Увы, но Готору, по общему мнению лекарей (которые, кажется, сами никогда не ездили по королевским дорогам), было предписано путешествовать в карете. Полгода отдыха, конечно, сильно поспособствовали его восстановлению. И, бывало, по нескольку недель подряд он чувствовал себя вполне нормально. Шутил, смеялся, много работал с бумагами. А потом звал Ренки потренироваться со шпагой или пострелять из мушкета, хотя и избегал различных кувырков, борьбы или слишком уж резких движений — это вызывало у него сильные головокружения и даже обмороки. Но порой он едва держался на ногах из-за жутких головных болей, с трудом переносил свет полуденного солнца и еле выцеживал из себя слова. И прогнозы лекарей тут сводились только к упованиям на волю богов да к надежде на исцеляющую силу времени.
Эти полгода банда провела в поместье оу Ренки Дарээка. Собственно говоря, когда они спешно слиняли из Фааркоона в пожалованные им владения и осмотрелись, Готор выдал резюме: «Могло бы быть и хуже».
Раньше эти участки входили в особый фонд короля, который был создан как раз для пожалования отличившимся подданным, куда попадали все земли, отобранные за долги или реквизированные по приговору суда. Управлялись они специально назначенными чиновниками, и управлялись из рук вон плохо.
Как это обычно и бывает, без должного надзора рачительного хозяина арендаторы-крестьяне безбожно использовали лучшие земли и пасли скот на землях похуже, но вполне подходящих для пахоты, в то время как выпасы зарастали кустарником и разной дрянью. А господские сады и виноградники, которые формально арендаторы тоже обязаны были поддерживать в порядке, оказались напрочь заброшены, если не сказать хуже.
Примерно та же картина наблюдалась и с господскими домами.
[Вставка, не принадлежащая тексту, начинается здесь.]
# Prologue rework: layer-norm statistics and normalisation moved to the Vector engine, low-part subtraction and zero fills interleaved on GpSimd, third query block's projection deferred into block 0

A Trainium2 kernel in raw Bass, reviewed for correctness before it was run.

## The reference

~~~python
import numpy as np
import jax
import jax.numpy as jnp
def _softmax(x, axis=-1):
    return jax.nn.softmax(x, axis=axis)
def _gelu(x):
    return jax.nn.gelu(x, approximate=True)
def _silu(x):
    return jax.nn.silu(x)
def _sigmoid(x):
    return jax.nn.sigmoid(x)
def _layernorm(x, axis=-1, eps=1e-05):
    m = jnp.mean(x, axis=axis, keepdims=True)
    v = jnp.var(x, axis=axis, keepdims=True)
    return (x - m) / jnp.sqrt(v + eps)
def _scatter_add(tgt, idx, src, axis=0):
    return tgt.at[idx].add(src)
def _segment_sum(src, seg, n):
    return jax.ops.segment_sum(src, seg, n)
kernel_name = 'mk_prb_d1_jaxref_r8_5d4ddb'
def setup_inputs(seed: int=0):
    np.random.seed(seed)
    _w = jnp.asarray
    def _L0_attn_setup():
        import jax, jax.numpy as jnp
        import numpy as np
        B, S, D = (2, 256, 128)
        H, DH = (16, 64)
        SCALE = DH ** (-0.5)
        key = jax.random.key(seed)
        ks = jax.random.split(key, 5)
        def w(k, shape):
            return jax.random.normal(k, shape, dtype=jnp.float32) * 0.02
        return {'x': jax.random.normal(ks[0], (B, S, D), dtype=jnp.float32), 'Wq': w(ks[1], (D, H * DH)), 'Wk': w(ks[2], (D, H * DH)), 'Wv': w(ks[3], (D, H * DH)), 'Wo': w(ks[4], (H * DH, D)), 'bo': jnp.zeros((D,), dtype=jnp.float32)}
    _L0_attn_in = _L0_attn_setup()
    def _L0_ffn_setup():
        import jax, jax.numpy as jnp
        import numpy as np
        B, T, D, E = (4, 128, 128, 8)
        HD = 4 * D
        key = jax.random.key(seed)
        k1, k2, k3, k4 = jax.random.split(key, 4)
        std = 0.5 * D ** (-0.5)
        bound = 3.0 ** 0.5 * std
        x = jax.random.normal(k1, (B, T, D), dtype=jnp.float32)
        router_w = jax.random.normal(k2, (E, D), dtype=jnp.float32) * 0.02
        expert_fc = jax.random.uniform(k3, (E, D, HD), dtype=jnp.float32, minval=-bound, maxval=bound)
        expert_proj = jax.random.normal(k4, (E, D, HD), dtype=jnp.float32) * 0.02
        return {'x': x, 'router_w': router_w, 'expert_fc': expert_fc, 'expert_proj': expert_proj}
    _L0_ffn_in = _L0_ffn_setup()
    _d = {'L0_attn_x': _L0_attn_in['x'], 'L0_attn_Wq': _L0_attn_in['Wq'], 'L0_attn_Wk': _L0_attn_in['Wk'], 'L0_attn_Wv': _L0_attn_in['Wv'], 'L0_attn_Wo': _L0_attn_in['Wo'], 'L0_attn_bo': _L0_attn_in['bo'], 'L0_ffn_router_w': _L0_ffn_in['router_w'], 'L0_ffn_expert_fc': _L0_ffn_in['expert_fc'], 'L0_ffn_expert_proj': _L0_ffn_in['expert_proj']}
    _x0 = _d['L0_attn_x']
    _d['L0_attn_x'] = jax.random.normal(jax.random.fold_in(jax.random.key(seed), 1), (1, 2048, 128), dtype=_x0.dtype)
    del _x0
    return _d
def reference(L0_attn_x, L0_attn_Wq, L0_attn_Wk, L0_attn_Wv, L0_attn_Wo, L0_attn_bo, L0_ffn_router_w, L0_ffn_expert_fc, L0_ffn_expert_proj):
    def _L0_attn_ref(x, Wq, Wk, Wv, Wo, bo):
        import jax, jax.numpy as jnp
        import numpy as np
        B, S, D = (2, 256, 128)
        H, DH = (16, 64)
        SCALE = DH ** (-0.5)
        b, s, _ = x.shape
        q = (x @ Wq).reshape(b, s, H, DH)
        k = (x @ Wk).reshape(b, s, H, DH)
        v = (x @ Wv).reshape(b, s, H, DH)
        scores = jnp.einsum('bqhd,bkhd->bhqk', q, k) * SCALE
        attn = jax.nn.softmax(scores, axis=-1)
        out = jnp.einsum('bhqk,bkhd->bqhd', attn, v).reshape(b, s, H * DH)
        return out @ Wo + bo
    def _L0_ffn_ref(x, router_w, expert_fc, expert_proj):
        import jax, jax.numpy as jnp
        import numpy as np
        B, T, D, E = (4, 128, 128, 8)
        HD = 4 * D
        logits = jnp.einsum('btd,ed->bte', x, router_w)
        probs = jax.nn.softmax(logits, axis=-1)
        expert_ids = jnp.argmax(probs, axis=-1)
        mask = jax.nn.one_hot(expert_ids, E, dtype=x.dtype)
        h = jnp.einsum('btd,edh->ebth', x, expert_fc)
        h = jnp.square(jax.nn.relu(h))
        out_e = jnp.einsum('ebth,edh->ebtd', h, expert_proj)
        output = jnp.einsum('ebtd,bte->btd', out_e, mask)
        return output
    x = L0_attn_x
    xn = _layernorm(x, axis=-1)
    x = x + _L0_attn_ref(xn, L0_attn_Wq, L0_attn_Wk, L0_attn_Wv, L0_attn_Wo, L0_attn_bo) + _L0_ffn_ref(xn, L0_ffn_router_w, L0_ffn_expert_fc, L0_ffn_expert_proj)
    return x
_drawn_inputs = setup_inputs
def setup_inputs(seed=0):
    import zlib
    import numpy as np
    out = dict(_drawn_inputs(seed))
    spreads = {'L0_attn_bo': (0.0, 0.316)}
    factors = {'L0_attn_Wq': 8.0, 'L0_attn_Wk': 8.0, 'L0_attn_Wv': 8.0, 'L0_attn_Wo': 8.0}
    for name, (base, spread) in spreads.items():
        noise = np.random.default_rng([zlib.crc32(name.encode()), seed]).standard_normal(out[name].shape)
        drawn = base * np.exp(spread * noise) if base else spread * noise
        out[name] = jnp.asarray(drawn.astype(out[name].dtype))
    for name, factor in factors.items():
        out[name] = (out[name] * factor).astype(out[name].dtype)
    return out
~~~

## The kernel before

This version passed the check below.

Например, в том доме, что отходил вместе с поместьем к Готору, какие-то подлецы даже сняли черепицу с крыши, что уж говорить о медных ручках, петлях и мелком скарбе. Да и взятые за долги фермы сержантов были не в лучшем состоянии — выселенные владельцы постарались забрать все ценное, а то, что нельзя было утащить с собой, безжалостно разломали, вымещая на вещах и стенах свою печаль и озлобленность.
В общем, шестерке старых приятелей пришлось для начала разбить походный лагерь прямо в поле и срочно начать организовывать себе жилье. После недолгого совещания наименее разоренным был признан дом Ренки, и из остальных домов в него было свезено все более-менее пригодное для хозяйства и жизни имущество. Так что быт кое-как был налажен, благо жизнь не успела избаловать друзей роскошью и излишним комфортом.